10. The preparation method of the traditional Chinese medicine composition for treating functional dyspepsia according to any one of claims 4 to 9, which is characterized by comprising the following steps: the mixing in the step (4) is to mix the filtrate obtained in the step (2) and the filtrate obtained in the step (3) with the distilled aqueous solution obtained in the step (1) and/or the residue obtained after the steam distillation extraction in the step (1);
and/or in the step (4), the second auxiliary material is dextrin.

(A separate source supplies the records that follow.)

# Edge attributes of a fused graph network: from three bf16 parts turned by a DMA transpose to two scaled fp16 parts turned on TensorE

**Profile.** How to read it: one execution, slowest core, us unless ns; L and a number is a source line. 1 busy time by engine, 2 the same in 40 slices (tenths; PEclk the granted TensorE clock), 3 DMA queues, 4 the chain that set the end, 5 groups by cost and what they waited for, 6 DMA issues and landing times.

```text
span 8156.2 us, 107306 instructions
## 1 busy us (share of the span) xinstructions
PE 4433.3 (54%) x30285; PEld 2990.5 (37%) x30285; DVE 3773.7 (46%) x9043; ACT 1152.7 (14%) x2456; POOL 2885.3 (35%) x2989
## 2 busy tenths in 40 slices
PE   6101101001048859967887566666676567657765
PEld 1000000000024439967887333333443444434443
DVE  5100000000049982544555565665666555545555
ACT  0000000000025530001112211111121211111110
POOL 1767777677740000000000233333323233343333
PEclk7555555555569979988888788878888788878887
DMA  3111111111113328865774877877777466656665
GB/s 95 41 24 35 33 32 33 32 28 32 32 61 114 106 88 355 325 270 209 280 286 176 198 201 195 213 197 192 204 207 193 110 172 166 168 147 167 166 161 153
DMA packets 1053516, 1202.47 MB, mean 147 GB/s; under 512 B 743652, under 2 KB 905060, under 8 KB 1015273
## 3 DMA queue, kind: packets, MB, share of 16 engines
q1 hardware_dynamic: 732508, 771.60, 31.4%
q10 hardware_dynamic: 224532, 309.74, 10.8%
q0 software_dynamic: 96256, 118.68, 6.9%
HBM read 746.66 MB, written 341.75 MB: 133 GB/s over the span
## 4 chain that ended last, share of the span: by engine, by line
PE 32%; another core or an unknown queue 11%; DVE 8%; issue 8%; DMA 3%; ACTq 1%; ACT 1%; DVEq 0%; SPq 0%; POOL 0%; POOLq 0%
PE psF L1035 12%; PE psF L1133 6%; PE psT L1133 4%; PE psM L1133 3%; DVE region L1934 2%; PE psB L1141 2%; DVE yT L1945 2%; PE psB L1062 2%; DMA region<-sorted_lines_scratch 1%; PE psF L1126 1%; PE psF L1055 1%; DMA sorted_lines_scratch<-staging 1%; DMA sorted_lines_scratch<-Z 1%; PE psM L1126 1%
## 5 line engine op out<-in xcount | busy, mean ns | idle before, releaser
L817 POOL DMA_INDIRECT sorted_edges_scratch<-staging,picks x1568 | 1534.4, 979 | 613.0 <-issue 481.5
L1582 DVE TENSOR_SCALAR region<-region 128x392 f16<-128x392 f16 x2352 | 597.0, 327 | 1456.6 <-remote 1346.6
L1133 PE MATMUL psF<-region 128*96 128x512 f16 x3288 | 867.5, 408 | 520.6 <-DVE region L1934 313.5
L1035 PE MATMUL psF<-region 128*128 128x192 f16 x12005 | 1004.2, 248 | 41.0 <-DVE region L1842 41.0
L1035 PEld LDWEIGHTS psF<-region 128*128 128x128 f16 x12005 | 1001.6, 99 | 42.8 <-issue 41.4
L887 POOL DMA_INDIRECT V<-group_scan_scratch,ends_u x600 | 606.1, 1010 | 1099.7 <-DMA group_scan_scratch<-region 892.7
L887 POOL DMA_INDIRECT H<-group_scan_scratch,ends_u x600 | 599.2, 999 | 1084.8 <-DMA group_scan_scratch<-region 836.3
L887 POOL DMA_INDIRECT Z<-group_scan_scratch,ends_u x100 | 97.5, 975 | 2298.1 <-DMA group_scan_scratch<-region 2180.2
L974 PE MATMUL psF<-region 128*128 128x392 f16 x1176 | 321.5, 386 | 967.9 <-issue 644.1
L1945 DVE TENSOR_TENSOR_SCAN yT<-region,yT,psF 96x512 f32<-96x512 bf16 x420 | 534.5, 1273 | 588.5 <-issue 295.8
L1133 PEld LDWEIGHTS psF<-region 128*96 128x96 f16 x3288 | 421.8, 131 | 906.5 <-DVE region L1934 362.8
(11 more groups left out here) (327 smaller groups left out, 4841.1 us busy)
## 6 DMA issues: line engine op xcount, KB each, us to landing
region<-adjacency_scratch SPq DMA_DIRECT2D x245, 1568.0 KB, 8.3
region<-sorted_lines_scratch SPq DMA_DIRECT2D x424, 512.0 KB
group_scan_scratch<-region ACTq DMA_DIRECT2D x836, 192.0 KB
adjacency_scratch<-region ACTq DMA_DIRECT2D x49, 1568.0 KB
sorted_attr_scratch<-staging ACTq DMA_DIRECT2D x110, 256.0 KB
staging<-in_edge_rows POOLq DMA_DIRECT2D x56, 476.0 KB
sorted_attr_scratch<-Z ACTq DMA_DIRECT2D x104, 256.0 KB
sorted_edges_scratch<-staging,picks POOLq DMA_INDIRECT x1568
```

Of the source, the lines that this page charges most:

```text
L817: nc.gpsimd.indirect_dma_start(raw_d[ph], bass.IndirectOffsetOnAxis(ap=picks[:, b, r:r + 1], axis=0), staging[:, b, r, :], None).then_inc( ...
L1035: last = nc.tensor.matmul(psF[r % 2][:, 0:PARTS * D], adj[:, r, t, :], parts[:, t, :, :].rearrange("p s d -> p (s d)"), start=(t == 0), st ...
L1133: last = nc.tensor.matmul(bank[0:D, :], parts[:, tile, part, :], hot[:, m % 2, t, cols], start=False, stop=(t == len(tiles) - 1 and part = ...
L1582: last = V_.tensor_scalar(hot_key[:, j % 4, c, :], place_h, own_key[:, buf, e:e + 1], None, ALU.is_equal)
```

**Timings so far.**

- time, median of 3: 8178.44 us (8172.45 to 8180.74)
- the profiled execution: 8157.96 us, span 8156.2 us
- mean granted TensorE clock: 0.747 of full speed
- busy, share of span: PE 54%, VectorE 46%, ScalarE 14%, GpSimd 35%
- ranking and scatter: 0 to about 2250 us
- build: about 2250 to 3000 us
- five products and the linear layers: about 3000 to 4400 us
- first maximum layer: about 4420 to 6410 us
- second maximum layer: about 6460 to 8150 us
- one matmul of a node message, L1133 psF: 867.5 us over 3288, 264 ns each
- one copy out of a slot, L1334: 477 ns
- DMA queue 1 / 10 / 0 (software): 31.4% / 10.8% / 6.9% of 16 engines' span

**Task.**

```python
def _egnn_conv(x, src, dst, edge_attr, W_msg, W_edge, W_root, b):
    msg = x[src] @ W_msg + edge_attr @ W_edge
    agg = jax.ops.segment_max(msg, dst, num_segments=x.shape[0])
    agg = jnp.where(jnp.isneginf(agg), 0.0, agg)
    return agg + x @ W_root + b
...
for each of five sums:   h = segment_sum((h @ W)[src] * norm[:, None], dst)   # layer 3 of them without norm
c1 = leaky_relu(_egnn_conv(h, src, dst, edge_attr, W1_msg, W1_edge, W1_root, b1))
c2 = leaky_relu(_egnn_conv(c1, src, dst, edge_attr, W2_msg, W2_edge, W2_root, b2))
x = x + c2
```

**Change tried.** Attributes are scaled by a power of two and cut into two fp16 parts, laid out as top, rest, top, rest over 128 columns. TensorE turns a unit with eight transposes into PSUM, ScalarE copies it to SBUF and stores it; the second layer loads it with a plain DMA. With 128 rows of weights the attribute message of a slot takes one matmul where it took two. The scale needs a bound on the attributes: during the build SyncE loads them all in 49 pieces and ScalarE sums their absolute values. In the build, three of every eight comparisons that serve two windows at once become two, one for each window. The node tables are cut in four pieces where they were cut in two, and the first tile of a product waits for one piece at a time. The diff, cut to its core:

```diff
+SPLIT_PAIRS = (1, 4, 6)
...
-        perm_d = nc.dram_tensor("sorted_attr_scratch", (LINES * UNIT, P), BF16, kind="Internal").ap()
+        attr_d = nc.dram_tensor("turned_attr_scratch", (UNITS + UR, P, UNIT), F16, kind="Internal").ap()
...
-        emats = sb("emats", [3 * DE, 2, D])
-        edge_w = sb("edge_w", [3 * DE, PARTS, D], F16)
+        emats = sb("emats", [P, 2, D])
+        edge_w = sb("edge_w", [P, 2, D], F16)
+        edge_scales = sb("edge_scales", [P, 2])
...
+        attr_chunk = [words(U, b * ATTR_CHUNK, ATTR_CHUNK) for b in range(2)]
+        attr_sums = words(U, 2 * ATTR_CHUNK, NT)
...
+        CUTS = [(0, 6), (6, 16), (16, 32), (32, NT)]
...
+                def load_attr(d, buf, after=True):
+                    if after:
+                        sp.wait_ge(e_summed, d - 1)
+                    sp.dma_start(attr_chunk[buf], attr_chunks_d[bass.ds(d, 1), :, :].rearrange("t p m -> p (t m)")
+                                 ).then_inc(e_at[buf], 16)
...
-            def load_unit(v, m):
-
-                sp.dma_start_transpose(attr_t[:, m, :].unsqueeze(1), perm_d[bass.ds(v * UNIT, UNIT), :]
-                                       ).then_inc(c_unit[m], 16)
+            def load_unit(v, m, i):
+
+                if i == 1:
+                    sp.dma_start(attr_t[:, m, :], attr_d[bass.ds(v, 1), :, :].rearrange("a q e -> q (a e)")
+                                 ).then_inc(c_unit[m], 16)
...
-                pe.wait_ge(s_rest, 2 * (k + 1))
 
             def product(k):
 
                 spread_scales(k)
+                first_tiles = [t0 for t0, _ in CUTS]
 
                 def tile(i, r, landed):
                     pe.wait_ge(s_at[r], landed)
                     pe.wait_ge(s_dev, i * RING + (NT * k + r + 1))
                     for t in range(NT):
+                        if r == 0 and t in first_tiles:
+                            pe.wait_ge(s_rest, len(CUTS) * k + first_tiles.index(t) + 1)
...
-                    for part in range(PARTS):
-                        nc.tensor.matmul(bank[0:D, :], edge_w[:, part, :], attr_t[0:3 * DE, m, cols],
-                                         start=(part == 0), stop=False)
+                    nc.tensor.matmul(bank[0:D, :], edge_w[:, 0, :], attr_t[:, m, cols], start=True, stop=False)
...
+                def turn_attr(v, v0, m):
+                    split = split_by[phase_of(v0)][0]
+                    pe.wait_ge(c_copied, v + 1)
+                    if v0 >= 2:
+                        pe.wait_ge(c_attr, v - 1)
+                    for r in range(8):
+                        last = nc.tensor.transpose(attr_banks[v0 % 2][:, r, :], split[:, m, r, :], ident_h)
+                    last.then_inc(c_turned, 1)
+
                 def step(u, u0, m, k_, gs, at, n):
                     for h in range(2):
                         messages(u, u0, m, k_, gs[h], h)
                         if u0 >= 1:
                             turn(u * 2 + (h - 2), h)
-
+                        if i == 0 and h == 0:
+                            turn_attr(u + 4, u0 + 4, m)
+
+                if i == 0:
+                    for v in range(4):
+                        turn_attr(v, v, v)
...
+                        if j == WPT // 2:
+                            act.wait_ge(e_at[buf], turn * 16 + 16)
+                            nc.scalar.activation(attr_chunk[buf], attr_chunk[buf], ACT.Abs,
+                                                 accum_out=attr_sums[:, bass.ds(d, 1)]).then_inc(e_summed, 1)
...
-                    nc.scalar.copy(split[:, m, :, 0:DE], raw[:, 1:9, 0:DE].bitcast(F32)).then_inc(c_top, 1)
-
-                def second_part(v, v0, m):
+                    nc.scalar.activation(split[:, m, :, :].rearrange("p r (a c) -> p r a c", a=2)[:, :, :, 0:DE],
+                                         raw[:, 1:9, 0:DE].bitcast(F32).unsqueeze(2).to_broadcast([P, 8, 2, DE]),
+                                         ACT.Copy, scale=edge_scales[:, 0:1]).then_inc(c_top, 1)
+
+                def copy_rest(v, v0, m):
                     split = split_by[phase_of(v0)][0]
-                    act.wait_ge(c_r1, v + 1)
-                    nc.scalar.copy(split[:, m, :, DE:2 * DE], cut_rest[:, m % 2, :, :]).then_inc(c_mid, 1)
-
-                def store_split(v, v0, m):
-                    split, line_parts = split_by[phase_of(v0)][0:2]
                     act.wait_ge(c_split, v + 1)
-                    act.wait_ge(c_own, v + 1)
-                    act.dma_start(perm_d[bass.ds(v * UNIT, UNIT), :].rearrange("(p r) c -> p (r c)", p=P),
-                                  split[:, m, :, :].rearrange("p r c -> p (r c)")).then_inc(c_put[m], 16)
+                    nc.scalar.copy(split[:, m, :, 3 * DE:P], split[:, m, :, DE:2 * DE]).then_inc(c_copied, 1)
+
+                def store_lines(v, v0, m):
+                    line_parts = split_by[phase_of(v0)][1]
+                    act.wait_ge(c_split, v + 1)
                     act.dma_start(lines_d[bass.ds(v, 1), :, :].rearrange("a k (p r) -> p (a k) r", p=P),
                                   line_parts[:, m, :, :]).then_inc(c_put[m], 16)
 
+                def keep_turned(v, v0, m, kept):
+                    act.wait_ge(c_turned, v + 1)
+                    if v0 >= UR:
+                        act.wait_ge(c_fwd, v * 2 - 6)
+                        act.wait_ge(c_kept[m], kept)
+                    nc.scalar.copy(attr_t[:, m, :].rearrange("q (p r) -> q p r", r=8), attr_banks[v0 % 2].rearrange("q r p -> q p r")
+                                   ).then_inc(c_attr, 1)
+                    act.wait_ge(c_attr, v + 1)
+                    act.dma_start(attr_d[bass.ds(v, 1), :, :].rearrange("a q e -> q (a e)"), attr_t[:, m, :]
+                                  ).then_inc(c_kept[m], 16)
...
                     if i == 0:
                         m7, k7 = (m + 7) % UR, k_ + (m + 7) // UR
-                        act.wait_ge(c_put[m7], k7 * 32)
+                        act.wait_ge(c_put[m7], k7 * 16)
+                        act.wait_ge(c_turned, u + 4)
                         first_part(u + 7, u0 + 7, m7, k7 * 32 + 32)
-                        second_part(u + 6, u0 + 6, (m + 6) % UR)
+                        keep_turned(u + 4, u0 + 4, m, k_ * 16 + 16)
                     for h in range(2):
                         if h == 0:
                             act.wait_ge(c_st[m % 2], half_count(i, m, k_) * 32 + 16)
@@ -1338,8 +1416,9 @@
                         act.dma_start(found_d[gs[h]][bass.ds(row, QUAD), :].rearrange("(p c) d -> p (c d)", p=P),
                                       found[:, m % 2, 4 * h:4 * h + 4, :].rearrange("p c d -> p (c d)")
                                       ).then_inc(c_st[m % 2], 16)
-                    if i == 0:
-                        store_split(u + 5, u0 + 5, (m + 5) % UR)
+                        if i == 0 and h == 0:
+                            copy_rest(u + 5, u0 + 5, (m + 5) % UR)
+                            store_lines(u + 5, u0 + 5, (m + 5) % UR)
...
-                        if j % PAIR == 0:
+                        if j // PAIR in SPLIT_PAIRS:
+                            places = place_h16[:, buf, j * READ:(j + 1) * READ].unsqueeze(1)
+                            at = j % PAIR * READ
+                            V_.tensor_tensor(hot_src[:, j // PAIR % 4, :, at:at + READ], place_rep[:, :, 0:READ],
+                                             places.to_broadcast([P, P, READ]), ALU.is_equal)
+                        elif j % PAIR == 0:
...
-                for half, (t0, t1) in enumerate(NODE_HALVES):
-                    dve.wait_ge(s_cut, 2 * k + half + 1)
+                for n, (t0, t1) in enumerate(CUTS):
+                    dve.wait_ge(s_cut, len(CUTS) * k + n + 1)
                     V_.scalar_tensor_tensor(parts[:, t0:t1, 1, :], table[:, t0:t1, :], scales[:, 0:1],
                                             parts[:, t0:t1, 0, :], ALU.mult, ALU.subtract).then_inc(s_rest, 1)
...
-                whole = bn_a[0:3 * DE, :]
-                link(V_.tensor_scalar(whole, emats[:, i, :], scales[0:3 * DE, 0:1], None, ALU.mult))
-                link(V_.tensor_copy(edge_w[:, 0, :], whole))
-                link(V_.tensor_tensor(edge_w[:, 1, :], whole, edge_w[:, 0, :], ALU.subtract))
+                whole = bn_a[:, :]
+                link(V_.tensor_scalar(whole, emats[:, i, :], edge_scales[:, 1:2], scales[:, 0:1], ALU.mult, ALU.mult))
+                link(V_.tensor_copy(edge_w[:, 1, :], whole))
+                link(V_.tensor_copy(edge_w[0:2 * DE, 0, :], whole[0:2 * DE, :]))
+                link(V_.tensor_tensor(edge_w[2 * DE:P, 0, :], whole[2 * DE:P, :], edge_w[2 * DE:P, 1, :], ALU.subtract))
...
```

11. The preparation method of the traditional Chinese medicine composition for treating functional dyspepsia according to any one of claims 4 to 10, wherein the preparation method comprises the following steps: the finished product preparation in the step (4) is decoction, capsules, pills, granules, tablets or oral liquid.
12. Use of a Chinese medicinal composition according to any one of claims 1 to 3 or prepared by a process for preparing a Chinese medicinal composition according to any one of claims 4 to 11 in the manufacture of a medicament for the treatment of gastrointestinal dyskinesia, abnormal gastric acid secretion or analgesia.